The entries below contain a stretch that opens with the line containing "Verdict: the build refuses it." and closes with the line containing "line 518, in"; set down that stretch exactly, both ends included, and nothing else.

### RECORDS SUPPLIED
***
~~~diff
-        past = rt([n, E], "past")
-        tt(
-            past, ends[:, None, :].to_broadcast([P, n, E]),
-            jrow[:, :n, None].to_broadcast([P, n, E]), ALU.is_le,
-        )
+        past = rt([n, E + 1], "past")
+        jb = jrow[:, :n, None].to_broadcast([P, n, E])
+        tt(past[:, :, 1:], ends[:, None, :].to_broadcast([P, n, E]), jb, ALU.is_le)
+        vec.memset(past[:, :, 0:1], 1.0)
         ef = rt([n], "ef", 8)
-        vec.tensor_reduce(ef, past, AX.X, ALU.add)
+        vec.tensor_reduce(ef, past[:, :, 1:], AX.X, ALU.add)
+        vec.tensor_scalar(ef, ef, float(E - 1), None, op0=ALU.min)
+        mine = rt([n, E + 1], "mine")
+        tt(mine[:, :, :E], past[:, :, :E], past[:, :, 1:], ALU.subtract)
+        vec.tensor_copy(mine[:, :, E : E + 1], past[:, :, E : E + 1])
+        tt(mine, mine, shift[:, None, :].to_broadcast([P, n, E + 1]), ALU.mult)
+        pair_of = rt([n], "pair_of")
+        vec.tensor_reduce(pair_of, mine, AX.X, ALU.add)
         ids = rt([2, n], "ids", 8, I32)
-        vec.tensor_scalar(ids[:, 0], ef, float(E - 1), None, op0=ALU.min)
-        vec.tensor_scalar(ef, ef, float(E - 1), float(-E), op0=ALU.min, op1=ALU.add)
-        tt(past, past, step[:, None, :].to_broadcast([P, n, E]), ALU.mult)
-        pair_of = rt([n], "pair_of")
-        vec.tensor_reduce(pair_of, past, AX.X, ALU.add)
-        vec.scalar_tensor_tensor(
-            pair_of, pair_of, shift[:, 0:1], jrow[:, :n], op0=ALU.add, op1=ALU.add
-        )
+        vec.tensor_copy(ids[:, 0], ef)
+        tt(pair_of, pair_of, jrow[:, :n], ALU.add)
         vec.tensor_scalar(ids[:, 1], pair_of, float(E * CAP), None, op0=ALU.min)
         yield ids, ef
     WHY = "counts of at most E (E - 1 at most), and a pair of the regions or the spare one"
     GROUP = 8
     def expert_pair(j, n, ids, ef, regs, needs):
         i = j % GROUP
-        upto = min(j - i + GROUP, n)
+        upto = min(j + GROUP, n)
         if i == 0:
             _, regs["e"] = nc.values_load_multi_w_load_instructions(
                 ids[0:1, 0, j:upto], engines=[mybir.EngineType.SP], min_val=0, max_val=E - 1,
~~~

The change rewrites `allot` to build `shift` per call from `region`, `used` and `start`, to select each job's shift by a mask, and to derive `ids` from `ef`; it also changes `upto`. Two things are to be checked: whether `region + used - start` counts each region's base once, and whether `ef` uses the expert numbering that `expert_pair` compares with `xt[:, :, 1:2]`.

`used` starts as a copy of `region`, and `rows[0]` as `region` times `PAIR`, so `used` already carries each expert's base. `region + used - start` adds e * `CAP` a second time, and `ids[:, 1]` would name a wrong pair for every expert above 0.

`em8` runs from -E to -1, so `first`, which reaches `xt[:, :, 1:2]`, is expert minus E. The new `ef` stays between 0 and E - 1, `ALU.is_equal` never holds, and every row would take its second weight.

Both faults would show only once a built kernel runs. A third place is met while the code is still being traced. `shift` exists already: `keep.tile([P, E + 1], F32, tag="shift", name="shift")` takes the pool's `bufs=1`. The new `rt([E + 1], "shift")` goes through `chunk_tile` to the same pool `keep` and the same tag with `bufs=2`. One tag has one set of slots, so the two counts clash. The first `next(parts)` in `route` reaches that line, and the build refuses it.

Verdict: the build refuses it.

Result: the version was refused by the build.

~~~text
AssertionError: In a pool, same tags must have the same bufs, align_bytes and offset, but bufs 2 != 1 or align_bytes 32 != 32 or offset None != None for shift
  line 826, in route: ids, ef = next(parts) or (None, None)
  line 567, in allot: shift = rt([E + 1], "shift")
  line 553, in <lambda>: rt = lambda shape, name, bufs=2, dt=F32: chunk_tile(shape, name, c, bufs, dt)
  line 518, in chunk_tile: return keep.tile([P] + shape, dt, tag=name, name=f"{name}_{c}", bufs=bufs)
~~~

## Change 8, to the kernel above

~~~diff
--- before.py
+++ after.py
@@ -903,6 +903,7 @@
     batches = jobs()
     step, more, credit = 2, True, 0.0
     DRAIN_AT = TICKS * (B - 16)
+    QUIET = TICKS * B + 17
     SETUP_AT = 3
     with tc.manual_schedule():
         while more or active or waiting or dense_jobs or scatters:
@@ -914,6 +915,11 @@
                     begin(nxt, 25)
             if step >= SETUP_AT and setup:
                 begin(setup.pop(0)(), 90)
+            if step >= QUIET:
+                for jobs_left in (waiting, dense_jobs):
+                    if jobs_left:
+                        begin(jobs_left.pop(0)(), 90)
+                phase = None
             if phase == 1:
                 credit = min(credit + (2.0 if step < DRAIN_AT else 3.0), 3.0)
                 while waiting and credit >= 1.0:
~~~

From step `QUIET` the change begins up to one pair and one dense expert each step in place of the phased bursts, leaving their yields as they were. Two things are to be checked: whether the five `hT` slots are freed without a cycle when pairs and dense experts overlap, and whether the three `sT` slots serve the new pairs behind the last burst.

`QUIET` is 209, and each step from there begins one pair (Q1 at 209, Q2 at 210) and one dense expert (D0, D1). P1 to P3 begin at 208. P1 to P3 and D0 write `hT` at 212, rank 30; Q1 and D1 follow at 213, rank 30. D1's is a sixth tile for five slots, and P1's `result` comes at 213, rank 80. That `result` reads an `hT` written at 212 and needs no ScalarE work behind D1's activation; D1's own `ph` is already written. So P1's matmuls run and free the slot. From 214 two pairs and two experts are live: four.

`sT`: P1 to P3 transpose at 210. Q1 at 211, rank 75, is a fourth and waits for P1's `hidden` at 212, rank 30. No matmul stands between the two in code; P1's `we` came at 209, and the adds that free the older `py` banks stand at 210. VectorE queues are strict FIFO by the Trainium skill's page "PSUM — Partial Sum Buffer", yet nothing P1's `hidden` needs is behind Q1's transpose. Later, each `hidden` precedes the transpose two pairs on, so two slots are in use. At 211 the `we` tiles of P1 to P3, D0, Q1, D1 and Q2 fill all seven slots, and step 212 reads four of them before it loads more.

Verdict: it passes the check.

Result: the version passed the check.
***
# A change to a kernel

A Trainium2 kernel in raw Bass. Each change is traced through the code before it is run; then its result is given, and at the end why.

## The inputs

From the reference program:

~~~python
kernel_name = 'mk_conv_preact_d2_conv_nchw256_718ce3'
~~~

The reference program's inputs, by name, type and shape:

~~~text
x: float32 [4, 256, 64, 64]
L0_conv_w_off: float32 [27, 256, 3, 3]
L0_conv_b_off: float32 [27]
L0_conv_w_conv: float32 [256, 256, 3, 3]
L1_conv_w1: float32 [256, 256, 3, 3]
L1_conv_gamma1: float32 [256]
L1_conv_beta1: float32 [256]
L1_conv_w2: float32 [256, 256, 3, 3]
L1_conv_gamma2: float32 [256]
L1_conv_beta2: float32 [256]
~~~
***
### OUTPUT FOR THIS TASK
Verdict: the build refuses it.

Result: the version was refused by the build.

~~~text
AssertionError: In a pool, same tags must have the same bufs, align_bytes and offset, but bufs 2 != 1 or align_bytes 32 != 32 or offset None != None for shift
  line 826, in route: ids, ef = next(parts) or (None, None)
  line 567, in allot: shift = rt([E + 1], "shift")
  line 553, in <lambda>: rt = lambda shape, name, bufs=2, dt=F32: chunk_tile(shape, name, c, bufs, dt)
  line 518, in chunk_tile: return keep.tile([P] + shape, dt, tag=name, name=f"{name}_{c}", bufs=bufs)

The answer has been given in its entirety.